Driving safely requires fast analysis and swift reflexes. Over the last few decades, automotive vehicles have become more sophisticated, embedding autonomous safety measures designed to aid drivers. Features such as automatic emergency braking and lane assist help drivers be more cautious on the road. In a similar fashion, researchers at Saarland University, led by Professor Matthias Nienhaus, have developed intelligent wheels for various types of vehicles that anticipate a user’s intent, helping with pushing, stability during cornering, and maneuverability under load.
Professor Nienhaus and the team at Saarland University developed smart wheels, which use electric motors inside the wheels as both power sources and sensors, eliminating the need for additional sensor equipment. Early versions required a sensor handle, but the latest iterations, being showcased at this year's Hannover Messe Fair, work intuitively with just a light touch, sensing slight changes in force to accelerate, brake, or steer as needed.
The technology interprets micro-variations in how a user pushes or pulls, allowing systems beyond automotive vehicles, such as hand trolleys, strollers, hospital beds, and wheelchairs, to move more smoothly and effortlessly. With the electric motors handling much of the acceleration and deceleration, moving heavy or awkward loads becomes significantly easier. In previous models, a sensor handle served as the primary user interface and control hub, but recent breakthroughs have enabled handle-free operation for vehicles up to 100 kilograms, making the setup more user-friendly and cost-effective. For heavier loads, the smart wheels can still be paired with the sensor handle for optimal control.
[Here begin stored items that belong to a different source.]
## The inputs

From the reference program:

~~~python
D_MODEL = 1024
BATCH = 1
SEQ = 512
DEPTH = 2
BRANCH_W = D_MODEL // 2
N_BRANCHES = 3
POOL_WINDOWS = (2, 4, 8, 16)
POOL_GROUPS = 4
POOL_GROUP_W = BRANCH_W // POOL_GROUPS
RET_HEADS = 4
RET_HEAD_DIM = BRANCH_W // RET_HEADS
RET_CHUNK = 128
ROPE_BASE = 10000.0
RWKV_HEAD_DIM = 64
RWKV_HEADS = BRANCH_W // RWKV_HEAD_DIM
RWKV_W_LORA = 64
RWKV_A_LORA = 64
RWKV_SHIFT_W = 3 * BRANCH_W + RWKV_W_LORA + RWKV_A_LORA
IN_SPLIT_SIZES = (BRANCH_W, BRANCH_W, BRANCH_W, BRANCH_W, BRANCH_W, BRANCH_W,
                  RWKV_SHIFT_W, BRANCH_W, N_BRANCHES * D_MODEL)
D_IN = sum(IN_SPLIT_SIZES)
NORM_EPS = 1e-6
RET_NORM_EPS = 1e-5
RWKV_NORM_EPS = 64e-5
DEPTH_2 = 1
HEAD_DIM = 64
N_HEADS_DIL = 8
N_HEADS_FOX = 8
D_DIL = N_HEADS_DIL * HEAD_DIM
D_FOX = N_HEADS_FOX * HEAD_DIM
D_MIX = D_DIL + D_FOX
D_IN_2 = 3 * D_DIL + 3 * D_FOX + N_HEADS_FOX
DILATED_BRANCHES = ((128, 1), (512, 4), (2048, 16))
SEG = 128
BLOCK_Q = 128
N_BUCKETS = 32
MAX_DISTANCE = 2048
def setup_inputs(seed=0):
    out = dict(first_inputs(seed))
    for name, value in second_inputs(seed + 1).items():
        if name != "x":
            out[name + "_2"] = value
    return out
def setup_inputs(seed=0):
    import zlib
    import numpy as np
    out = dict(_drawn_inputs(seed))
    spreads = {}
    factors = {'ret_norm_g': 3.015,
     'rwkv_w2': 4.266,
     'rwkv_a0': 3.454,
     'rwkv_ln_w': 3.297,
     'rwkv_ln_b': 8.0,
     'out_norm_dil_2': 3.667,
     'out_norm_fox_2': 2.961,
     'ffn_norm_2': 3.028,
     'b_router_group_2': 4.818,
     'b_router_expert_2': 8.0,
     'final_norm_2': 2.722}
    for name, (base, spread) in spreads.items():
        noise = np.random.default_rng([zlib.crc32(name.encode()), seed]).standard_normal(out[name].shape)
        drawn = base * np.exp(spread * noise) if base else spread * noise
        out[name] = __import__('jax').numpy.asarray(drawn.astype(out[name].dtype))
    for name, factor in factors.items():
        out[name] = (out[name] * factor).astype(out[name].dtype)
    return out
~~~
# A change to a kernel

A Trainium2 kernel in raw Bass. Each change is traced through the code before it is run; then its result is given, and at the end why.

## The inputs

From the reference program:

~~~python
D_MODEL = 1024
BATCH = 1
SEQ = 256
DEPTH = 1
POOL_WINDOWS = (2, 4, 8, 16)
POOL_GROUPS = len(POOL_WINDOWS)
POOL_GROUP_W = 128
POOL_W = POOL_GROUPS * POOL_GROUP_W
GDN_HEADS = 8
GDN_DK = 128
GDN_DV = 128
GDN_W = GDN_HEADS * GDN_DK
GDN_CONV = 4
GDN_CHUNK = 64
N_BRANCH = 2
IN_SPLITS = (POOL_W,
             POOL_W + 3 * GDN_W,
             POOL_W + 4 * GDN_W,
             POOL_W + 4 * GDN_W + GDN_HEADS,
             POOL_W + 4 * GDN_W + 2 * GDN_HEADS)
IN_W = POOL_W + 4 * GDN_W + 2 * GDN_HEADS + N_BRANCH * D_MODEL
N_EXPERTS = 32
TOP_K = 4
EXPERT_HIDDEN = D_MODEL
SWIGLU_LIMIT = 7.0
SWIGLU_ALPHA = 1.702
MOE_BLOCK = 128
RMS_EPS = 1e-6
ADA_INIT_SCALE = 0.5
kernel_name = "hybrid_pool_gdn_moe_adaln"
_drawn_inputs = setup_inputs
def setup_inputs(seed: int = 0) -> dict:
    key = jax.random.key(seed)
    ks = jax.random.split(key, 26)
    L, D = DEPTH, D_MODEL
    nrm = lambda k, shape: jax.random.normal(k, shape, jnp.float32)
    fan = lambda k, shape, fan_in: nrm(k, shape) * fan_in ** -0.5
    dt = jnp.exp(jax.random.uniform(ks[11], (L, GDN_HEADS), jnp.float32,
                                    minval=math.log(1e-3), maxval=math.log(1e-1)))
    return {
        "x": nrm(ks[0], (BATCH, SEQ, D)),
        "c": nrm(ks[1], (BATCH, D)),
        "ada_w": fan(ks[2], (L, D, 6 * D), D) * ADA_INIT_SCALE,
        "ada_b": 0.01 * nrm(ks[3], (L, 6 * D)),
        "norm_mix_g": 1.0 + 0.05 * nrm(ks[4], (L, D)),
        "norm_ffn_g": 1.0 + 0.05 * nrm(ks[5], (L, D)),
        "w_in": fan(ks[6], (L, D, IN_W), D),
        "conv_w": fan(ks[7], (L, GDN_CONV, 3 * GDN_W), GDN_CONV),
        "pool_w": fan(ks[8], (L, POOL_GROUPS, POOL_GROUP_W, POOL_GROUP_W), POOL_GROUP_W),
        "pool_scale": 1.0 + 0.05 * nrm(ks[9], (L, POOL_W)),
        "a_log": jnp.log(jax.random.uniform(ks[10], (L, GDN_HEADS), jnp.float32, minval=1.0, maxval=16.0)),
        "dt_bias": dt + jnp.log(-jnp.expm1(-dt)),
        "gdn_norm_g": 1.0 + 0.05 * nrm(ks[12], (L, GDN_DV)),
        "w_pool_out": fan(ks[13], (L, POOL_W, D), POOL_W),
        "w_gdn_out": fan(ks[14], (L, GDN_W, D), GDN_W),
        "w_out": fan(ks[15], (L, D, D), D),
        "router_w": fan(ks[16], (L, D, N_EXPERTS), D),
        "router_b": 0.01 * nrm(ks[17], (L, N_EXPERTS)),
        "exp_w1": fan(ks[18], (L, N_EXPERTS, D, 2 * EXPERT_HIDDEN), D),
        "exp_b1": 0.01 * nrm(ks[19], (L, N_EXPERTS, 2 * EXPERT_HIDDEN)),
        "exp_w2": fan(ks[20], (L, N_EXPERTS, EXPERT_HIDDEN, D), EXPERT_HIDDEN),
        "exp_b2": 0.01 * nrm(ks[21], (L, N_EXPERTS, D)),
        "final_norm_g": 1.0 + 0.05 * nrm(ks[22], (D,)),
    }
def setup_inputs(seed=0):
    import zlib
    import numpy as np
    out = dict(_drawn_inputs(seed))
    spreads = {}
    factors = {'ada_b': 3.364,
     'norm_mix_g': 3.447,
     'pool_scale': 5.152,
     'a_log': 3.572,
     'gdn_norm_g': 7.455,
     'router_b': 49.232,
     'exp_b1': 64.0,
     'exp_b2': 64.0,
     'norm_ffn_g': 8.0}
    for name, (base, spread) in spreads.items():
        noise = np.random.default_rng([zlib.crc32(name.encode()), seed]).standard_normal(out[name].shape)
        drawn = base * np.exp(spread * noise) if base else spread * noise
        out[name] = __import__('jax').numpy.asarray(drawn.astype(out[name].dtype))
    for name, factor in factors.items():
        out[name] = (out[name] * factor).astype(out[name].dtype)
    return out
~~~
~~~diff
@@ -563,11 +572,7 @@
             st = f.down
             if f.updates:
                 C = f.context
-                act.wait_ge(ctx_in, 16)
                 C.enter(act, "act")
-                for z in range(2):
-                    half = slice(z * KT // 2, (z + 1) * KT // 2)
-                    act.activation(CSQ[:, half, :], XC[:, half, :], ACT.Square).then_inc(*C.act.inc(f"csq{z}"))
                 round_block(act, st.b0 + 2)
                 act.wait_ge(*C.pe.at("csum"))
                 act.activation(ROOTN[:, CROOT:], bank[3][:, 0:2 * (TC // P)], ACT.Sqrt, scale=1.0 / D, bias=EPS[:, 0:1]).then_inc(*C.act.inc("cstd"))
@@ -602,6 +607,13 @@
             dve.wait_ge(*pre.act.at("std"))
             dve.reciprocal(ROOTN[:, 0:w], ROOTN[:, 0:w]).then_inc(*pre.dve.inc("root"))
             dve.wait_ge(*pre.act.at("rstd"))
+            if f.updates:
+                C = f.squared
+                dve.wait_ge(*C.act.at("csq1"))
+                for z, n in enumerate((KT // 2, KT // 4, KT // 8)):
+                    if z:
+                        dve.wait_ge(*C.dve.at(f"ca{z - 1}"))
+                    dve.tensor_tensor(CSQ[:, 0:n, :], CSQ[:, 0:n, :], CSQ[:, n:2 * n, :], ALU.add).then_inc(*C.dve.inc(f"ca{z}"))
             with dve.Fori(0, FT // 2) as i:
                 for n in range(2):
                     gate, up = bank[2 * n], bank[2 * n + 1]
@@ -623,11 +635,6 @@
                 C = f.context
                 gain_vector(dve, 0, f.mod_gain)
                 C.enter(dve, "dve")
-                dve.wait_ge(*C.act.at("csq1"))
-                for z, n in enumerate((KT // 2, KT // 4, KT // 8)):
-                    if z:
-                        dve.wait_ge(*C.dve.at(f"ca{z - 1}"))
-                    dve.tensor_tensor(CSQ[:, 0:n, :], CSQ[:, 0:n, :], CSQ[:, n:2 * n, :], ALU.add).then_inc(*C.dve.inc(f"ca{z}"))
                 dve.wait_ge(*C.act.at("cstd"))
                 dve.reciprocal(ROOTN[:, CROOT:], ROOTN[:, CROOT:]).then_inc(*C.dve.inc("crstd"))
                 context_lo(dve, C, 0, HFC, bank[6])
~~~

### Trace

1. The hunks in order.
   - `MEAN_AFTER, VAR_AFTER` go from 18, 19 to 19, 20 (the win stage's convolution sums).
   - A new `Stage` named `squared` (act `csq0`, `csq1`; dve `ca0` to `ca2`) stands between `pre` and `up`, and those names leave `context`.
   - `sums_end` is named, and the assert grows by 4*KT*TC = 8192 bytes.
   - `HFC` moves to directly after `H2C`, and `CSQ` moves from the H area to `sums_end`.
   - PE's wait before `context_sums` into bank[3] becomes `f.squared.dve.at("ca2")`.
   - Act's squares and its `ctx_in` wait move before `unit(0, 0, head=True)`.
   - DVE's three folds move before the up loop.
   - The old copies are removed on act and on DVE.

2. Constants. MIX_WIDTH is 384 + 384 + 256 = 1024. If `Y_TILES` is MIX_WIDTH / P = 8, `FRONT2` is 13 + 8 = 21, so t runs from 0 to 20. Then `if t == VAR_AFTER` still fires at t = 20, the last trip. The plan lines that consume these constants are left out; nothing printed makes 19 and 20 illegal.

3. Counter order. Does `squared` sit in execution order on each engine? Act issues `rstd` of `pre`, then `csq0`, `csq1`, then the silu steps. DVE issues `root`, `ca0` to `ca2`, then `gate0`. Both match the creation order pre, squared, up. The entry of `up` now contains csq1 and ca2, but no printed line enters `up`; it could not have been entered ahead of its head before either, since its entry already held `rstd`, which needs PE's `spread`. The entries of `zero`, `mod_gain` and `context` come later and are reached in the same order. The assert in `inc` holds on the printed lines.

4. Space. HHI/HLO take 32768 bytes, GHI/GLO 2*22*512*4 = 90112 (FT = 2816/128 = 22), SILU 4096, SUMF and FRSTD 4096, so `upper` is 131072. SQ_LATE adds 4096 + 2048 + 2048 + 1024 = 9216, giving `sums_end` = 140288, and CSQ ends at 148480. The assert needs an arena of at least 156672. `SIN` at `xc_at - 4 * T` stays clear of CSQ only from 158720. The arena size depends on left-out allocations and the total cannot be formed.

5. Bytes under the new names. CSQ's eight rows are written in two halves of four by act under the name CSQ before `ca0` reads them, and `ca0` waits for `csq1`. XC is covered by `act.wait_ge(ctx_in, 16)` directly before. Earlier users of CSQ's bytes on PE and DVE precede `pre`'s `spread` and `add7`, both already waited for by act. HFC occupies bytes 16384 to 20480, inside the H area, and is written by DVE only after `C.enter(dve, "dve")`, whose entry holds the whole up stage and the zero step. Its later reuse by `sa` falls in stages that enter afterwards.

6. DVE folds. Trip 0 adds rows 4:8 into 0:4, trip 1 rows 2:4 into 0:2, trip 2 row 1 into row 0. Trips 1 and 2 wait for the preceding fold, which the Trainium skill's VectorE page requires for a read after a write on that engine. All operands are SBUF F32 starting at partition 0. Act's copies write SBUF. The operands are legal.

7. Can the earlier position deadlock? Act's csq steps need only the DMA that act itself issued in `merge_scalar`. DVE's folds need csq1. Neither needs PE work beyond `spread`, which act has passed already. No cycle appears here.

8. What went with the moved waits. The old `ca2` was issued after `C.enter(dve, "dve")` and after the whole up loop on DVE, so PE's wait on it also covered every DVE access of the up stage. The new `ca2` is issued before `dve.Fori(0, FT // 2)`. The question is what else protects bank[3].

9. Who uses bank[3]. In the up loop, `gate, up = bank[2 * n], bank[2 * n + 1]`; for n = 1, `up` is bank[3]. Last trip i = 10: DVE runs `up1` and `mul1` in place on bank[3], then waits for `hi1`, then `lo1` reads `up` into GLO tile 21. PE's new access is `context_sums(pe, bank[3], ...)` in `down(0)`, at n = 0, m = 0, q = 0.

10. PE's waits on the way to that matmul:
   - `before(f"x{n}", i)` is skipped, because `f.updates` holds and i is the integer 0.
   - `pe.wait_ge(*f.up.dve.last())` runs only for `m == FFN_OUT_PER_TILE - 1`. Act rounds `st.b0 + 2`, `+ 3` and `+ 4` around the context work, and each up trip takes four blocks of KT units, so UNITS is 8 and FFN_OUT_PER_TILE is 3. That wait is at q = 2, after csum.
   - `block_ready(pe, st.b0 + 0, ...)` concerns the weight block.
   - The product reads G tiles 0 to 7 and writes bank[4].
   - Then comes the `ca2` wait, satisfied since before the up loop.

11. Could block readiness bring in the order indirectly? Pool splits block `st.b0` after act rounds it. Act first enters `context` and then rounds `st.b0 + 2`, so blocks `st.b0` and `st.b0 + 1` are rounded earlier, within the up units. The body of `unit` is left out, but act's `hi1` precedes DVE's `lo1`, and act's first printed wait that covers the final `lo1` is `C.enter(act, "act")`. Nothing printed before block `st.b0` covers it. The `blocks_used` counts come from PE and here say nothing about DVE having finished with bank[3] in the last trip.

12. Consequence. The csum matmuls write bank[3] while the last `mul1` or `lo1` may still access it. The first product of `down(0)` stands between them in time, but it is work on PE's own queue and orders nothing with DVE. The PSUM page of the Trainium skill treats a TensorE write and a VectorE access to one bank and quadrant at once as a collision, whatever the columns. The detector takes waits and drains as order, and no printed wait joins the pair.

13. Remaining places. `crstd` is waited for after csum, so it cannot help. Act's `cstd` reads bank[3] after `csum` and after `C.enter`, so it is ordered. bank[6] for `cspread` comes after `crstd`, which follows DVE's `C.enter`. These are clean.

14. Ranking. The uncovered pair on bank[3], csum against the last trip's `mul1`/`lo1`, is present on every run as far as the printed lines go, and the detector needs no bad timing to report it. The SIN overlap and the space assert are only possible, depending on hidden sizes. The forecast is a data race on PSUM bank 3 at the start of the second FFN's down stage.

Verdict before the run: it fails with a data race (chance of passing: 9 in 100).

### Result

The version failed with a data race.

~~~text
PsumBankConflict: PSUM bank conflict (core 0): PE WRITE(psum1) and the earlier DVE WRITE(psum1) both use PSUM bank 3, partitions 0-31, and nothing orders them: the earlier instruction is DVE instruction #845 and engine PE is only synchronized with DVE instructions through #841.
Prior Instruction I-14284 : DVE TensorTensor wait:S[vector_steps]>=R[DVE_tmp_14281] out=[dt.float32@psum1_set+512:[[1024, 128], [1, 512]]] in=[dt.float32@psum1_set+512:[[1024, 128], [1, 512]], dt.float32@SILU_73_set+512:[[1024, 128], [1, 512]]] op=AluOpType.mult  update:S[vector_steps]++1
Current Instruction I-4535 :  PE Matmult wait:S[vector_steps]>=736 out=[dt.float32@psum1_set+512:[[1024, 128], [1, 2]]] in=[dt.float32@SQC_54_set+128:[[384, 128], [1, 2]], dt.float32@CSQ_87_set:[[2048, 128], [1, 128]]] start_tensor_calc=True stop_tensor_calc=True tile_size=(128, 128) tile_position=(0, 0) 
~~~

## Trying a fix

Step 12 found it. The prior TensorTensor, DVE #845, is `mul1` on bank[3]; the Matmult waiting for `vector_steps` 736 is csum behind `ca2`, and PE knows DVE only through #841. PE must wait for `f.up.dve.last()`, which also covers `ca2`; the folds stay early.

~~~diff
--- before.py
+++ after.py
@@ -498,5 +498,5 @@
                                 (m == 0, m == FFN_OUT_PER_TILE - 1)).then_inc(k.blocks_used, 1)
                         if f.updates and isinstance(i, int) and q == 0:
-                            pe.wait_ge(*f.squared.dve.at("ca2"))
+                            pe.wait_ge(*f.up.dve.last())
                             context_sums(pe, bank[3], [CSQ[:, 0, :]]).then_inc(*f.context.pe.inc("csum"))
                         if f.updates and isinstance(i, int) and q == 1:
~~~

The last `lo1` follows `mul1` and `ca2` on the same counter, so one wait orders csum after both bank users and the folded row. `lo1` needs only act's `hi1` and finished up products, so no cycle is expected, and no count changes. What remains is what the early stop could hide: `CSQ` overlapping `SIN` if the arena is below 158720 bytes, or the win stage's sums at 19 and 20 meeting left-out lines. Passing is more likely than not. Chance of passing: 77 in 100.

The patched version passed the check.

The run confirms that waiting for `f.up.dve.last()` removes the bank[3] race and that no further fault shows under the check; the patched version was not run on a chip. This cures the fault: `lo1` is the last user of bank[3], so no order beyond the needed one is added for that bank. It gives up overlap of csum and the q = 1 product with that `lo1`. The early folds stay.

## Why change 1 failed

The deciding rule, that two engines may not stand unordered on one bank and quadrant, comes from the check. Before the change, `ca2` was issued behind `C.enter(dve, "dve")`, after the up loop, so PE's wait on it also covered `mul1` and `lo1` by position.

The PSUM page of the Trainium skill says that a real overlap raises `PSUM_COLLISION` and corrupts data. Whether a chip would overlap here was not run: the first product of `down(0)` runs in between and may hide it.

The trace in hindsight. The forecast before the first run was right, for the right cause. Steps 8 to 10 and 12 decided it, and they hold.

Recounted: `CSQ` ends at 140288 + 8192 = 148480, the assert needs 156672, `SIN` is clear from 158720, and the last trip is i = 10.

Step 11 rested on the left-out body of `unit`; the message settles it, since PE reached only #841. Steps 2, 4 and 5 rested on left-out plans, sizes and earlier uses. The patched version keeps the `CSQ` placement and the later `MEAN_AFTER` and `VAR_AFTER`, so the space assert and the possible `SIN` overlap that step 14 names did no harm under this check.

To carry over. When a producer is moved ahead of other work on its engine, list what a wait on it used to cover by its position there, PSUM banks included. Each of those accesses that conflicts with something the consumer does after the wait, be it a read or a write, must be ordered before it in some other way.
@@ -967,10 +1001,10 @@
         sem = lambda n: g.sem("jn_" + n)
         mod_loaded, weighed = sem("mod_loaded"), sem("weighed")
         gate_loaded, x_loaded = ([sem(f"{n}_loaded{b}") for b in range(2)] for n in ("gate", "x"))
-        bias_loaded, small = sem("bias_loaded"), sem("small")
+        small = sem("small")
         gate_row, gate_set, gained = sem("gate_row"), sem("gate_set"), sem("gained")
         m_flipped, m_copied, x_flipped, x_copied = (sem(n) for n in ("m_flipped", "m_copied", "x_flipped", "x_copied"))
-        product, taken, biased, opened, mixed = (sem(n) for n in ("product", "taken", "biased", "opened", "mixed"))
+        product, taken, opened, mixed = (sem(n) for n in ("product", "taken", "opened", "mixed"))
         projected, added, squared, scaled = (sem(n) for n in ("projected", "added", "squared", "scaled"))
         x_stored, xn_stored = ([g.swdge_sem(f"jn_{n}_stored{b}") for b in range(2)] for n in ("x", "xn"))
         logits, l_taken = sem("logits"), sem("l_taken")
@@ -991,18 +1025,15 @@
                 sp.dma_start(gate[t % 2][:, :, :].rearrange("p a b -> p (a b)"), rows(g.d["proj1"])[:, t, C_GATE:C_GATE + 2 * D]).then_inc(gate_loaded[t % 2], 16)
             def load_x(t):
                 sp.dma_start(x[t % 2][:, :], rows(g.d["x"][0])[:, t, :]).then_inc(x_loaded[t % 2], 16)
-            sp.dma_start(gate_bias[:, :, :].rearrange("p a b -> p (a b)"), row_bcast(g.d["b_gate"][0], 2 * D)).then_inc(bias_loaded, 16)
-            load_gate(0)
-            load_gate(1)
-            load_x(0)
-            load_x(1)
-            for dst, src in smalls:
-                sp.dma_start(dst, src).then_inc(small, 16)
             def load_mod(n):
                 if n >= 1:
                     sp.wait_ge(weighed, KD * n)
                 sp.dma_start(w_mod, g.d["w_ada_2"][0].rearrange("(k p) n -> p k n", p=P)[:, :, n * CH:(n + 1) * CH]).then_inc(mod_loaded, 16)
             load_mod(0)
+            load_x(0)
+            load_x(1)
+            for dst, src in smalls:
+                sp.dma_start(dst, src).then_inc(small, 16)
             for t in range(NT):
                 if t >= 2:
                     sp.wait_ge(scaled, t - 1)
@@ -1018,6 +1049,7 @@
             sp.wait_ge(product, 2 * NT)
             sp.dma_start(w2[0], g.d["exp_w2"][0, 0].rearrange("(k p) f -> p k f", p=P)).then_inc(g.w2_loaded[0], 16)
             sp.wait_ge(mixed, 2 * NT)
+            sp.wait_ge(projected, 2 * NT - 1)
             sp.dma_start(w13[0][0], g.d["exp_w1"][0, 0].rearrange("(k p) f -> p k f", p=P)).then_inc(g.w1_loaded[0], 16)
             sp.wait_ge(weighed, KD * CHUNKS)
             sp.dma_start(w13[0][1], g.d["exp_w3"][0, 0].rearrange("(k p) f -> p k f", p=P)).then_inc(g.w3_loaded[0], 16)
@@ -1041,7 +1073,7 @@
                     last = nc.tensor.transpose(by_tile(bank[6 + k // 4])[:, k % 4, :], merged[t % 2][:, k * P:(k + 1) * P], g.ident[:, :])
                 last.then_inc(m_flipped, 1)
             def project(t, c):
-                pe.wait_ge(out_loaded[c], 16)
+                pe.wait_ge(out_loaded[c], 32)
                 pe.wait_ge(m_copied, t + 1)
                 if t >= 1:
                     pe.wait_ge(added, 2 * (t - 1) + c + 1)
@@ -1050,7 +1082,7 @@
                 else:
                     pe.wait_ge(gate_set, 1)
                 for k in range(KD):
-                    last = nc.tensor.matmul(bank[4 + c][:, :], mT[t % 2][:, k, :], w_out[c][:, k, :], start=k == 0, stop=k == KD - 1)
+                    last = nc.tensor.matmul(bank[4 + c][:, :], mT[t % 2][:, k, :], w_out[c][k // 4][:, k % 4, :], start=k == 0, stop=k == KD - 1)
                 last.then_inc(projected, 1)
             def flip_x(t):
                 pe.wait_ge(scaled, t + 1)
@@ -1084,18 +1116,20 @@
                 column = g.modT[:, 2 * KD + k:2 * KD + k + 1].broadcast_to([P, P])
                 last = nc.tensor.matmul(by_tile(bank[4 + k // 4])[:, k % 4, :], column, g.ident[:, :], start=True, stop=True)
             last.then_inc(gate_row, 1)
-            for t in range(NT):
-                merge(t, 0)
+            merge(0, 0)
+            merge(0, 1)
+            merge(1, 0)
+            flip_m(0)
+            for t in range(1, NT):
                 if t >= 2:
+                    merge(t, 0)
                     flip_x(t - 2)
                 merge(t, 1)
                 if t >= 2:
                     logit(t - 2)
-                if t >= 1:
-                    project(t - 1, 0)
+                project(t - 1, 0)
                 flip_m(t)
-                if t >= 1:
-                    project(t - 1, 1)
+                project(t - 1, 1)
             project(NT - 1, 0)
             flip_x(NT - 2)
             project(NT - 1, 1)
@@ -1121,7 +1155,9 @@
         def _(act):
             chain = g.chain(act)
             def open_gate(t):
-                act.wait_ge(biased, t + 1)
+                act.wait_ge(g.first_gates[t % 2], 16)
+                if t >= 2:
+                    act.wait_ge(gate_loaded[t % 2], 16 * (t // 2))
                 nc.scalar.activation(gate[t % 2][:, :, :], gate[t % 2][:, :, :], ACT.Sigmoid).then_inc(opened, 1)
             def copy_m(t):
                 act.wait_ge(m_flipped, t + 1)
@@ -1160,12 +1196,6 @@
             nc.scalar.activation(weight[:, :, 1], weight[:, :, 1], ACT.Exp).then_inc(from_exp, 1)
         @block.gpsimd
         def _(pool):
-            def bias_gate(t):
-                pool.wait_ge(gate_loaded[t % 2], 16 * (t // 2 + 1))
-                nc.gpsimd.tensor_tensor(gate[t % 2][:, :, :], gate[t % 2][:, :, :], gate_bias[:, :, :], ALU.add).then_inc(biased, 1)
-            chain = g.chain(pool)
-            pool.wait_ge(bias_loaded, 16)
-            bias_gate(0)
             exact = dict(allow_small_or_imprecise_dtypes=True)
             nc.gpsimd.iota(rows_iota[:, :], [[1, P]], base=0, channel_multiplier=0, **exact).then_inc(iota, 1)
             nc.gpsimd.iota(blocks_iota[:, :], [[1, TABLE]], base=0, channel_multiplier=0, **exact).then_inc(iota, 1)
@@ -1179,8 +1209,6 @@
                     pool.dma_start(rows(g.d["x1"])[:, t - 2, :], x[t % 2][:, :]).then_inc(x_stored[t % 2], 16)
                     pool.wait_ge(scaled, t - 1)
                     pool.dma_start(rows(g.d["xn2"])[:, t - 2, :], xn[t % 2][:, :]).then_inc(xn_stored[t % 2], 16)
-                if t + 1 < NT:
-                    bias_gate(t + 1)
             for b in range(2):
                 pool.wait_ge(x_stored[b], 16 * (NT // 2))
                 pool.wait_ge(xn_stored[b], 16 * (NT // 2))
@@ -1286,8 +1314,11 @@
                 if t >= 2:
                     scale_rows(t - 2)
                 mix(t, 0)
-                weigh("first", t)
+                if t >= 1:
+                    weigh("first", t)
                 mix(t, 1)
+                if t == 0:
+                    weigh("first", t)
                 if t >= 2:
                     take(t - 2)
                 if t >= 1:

The wheels’ motors generate measurement data that acts like sensory input. This reveals details about the wheel’s condition and the forces acting on it. By analyzing this data, the system can discern the user’s intended direction and adjust its assistance accordingly. The research team has developed algorithms and even filed patents to maximize the usefulness of this motor data while minimizing interference. Their work shows how motor signals can indicate force, position, and load distribution. This enables responsive and adaptive support.
Mathematical models and artificial intelligence are used to process motor data and command the appropriate level of assistance almost instantly. The microcontroller embedded in the system interprets the signals, delivering exact control over the wheels’ movement. All data transfer is handled via standard wiring, simplifying integration into existing vehicle designs. The team intends to partner with industry to bring this technology to commercial applications, enabling many types of wheeled vehicles to become more intuitive and supportive.